Ill-Conditioning and Singularity

An m × n matrix A is mathematically singular if there is an \(x \neq 0\) such that \(Ax = 0\). In this case, the system of linear equations \(Ax = b\) does not have a unique solution. On the other hand, a matrix A is numerically singular if it is “close” to a mathematically singular matrix. Such problems are called ill-conditioned. If the numerical results with an ill-conditioned problem are unacceptable, users can either use more accuracy if it is available (for type float accuracy switch to double) or they can obtain an approximate solution to the system. One form of approximation can be obtained using the SVD of A: If \(q = \min(m, n)\) and

\[A = \sum_{i=1}^q s_{i,i}u_iv_i^T\]

then the approximate solution is given by the following:

\[x_k = \sum_{i=1}^k t_{i,i}\left(b^Tu_i\right)v_i\]

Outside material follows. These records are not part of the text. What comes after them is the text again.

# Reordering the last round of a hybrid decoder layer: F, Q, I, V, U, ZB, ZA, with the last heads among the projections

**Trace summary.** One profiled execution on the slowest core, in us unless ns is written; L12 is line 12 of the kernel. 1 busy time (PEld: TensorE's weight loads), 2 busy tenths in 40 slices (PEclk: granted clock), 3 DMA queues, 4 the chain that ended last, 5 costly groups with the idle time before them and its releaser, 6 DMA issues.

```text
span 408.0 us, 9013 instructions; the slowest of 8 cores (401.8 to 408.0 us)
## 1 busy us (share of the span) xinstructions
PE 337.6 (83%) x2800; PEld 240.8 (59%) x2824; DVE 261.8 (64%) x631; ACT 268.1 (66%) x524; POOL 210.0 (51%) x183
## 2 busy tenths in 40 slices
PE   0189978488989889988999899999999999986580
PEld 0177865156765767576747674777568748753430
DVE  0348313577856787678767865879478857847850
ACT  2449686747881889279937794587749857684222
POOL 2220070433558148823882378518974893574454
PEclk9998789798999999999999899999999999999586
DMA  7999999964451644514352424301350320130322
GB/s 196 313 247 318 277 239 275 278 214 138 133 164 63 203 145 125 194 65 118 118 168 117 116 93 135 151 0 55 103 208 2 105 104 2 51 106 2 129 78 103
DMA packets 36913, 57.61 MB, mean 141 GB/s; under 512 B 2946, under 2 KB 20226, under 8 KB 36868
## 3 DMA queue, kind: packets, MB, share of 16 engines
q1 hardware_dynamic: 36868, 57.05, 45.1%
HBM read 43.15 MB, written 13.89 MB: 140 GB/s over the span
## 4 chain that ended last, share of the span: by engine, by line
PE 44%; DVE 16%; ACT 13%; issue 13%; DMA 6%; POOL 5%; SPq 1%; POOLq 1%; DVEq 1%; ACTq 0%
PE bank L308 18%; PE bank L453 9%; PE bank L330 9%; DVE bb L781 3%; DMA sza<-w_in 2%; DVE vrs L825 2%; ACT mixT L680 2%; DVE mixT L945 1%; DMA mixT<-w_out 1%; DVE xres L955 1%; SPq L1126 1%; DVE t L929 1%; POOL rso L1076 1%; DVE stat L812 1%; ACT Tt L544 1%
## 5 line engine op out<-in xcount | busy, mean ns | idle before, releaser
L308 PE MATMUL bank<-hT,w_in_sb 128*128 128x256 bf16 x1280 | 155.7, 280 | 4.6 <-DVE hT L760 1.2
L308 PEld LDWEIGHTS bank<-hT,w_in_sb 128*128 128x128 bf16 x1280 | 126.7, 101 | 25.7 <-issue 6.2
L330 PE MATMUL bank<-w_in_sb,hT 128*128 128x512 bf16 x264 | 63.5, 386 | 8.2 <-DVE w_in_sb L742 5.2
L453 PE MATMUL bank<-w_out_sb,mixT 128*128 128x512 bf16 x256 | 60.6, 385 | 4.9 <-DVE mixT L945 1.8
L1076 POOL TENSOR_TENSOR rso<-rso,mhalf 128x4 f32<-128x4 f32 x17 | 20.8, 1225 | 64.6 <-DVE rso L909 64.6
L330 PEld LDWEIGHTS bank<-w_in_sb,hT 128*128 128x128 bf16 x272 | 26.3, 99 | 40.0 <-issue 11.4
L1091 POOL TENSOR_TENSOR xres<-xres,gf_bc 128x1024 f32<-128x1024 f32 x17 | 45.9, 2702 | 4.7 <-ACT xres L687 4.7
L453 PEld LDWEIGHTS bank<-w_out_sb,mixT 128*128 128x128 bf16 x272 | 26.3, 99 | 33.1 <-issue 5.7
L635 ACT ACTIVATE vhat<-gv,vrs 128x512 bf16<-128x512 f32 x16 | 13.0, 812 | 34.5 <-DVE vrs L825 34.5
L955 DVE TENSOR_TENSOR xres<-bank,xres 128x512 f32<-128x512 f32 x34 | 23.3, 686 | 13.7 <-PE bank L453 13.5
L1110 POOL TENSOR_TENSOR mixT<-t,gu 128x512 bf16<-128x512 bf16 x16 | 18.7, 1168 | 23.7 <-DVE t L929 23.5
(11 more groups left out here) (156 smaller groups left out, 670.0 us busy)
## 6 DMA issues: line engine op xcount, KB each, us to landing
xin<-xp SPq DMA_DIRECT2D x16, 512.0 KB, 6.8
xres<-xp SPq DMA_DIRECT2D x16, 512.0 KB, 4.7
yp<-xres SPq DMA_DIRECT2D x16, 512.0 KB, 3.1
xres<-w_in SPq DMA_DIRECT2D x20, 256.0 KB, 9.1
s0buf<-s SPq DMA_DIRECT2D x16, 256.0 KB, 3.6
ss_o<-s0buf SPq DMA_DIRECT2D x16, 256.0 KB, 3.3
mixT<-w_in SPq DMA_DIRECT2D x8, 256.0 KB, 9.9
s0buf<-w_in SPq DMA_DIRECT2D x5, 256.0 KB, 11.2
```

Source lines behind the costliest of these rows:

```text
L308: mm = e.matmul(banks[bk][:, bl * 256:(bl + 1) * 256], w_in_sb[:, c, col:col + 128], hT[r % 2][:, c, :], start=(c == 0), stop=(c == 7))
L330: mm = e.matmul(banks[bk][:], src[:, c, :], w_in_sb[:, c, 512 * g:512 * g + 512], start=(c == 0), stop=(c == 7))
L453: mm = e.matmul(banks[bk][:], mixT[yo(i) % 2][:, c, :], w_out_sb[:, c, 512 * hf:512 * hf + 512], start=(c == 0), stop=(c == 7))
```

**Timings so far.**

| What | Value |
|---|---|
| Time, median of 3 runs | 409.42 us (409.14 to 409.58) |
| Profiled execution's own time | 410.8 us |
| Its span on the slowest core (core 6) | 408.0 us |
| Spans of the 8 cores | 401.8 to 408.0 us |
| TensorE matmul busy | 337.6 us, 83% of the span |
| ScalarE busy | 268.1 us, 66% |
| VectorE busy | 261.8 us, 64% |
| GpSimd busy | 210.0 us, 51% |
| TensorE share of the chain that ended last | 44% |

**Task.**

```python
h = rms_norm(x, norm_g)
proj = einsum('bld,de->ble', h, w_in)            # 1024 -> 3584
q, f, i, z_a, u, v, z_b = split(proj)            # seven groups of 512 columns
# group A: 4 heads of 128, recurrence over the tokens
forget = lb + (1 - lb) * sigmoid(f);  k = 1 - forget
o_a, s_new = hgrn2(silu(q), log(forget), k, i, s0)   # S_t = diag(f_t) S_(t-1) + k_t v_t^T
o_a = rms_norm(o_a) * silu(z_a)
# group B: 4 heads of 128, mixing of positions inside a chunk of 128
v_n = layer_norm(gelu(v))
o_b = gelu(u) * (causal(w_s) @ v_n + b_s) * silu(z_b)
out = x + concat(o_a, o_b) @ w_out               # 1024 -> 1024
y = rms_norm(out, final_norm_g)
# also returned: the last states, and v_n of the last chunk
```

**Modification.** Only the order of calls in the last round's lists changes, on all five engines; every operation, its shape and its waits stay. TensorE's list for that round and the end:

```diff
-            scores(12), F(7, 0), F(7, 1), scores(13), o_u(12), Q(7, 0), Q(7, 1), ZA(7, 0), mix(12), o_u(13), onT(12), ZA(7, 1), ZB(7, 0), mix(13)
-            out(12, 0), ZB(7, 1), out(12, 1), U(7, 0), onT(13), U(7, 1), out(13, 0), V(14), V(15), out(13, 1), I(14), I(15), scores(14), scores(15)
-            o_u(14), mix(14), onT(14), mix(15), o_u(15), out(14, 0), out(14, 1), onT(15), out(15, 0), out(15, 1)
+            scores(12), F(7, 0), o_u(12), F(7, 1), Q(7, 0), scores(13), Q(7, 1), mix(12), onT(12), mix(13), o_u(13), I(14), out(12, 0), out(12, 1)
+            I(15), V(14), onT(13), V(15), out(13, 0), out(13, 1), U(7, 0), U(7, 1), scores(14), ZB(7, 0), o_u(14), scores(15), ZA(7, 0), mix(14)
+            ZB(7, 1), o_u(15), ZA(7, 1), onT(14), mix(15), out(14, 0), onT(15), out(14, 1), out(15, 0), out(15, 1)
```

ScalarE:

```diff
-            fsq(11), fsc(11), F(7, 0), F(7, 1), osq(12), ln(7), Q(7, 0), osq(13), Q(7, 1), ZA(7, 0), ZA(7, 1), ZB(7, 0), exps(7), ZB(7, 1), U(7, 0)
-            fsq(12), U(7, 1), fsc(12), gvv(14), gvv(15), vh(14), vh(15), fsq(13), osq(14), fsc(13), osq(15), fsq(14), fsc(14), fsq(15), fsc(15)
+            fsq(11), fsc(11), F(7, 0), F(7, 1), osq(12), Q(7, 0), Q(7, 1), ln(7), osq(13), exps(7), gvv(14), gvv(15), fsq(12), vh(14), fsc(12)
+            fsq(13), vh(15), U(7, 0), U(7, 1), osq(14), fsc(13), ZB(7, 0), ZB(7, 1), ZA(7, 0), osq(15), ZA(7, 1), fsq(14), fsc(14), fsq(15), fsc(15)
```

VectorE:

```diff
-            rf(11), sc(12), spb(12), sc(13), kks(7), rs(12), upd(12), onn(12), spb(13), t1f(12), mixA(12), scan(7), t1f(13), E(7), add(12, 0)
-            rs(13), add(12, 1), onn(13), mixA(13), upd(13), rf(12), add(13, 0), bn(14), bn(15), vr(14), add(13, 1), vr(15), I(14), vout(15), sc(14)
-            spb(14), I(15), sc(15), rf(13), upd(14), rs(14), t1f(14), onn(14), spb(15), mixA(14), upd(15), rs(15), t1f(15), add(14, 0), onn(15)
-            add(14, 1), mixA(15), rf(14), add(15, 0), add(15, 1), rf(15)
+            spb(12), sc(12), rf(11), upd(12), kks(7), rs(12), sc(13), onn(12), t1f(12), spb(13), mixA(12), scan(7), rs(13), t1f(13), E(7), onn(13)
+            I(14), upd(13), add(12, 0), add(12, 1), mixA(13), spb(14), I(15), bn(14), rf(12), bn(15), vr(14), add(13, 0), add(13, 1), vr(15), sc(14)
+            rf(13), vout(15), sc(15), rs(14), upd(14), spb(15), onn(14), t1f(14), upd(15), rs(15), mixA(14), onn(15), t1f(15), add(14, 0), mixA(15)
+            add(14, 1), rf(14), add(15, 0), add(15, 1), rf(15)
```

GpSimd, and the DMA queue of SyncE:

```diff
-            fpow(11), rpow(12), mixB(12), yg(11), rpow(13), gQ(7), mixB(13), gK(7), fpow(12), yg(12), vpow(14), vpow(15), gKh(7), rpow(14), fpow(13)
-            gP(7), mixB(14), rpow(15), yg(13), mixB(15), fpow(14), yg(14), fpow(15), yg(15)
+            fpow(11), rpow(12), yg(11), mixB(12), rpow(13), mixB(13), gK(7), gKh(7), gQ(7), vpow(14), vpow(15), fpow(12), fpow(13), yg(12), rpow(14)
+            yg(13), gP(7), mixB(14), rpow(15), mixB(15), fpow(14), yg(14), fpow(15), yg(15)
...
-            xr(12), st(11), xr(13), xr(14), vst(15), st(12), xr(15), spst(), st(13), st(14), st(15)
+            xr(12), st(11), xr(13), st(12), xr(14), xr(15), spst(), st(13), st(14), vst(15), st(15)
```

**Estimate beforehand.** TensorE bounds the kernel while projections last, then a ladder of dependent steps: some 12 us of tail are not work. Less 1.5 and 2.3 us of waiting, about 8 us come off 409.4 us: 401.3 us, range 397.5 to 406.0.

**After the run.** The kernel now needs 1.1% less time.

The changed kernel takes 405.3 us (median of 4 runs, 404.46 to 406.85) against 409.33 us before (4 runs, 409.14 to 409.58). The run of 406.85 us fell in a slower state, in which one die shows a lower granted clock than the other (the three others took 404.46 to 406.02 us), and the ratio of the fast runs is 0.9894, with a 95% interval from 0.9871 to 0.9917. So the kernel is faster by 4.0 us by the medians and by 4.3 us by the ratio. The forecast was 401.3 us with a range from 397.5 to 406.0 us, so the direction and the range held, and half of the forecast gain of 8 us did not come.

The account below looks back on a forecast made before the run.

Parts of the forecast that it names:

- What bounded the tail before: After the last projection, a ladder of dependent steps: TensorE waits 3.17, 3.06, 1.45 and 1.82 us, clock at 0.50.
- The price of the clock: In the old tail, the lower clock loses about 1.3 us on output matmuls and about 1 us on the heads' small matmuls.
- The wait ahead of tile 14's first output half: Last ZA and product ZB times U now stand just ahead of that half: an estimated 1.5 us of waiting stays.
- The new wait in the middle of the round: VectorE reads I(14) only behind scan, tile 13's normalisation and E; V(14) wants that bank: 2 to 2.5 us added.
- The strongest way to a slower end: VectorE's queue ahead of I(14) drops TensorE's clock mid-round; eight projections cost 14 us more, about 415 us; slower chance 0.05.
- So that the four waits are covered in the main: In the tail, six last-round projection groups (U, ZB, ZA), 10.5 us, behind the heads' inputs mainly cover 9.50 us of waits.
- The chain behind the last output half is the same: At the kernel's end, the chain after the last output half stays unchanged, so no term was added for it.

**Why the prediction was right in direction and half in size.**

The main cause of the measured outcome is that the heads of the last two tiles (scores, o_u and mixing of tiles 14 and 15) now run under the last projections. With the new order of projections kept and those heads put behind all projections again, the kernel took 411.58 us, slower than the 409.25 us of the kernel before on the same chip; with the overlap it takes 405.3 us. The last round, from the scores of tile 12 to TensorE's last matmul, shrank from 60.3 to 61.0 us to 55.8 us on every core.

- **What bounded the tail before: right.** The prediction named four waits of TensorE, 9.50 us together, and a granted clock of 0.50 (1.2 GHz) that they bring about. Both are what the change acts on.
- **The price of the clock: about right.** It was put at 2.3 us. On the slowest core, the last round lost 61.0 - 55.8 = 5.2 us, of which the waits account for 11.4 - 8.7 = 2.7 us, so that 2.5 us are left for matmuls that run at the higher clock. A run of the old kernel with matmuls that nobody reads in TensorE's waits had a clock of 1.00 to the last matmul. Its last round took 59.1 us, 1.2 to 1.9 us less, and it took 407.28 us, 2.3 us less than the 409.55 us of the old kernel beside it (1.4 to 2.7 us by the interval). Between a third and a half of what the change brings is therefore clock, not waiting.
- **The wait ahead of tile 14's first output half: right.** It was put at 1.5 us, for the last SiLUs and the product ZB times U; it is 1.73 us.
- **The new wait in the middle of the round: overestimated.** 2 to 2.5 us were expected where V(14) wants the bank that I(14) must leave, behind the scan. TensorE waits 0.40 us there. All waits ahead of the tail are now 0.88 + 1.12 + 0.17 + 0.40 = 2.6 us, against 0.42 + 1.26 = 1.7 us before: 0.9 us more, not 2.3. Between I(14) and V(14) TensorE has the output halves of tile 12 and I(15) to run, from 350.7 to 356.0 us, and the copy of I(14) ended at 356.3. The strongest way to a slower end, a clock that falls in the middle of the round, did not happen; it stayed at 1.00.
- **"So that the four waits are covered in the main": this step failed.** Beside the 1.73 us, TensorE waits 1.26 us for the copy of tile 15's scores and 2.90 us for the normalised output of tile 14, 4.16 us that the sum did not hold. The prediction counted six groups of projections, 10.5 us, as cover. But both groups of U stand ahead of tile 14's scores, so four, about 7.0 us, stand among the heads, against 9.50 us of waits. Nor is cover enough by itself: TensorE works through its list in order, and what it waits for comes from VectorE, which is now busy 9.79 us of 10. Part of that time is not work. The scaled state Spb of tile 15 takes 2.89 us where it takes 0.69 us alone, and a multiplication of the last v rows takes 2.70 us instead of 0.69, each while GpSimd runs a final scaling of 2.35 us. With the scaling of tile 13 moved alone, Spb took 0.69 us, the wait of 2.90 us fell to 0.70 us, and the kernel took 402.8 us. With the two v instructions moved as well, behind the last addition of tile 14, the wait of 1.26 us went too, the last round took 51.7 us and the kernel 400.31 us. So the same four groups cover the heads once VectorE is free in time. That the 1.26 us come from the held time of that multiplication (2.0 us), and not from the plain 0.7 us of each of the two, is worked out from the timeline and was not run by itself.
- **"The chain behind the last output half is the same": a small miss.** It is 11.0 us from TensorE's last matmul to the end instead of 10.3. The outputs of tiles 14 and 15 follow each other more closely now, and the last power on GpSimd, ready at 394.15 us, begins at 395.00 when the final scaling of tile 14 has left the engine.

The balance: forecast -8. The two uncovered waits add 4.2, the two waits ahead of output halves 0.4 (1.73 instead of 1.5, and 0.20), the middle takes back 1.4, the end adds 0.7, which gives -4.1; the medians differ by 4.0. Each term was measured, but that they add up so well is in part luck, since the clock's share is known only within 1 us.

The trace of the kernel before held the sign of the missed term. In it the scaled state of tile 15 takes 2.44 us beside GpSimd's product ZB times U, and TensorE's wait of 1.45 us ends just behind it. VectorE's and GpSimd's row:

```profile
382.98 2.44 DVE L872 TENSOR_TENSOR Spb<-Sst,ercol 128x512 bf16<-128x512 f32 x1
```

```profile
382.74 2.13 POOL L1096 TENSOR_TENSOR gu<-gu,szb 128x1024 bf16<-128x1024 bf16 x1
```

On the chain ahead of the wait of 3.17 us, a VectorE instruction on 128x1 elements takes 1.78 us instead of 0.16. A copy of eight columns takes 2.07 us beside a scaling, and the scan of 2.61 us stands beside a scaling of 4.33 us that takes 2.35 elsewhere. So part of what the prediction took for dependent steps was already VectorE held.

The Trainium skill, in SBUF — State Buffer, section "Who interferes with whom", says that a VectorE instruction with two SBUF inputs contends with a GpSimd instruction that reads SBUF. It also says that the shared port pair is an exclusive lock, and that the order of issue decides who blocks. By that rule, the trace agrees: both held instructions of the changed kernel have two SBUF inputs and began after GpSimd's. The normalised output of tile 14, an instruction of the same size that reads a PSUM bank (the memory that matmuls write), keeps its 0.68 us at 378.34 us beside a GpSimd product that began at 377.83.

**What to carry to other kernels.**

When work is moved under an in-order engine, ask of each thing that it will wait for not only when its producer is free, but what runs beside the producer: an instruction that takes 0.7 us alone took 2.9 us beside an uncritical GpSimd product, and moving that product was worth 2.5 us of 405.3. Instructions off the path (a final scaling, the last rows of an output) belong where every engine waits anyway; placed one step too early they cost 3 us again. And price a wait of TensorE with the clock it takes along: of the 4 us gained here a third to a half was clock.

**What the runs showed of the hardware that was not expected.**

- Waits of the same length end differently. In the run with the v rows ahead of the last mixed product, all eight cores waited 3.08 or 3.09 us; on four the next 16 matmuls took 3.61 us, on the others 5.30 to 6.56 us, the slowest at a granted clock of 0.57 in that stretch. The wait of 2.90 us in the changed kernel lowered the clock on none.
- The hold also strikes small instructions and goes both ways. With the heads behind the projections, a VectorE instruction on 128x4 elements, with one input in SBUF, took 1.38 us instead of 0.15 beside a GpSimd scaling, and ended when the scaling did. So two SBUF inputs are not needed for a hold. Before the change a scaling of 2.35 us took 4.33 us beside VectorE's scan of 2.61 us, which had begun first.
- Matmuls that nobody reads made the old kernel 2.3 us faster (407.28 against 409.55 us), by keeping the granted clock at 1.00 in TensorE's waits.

The scalars \(t_{i,i}\) are defined below.

\[\begin{split}t_{i,i} = \begin{cases} s_{i,i}^{-1} & \text{if } s_{i,i} \geq tol > 0 \\ 0 & \text{otherwise} \end{cases}\end{split}\]

The user specifies the value of tolerance. This value determines how “close” the given matrix is to a singular matrix. Further restrictions may apply to the number of terms in the sum, kq. For example, there may be a value of kq such that the scalars \(|(b^T u_i)|\), \(i > k\) are smaller than the average uncertainty in the right-hand side b. This means that these scalars can be replaced by zero; and hence, b is replaced by a vector that is within the stated uncertainty of the problem.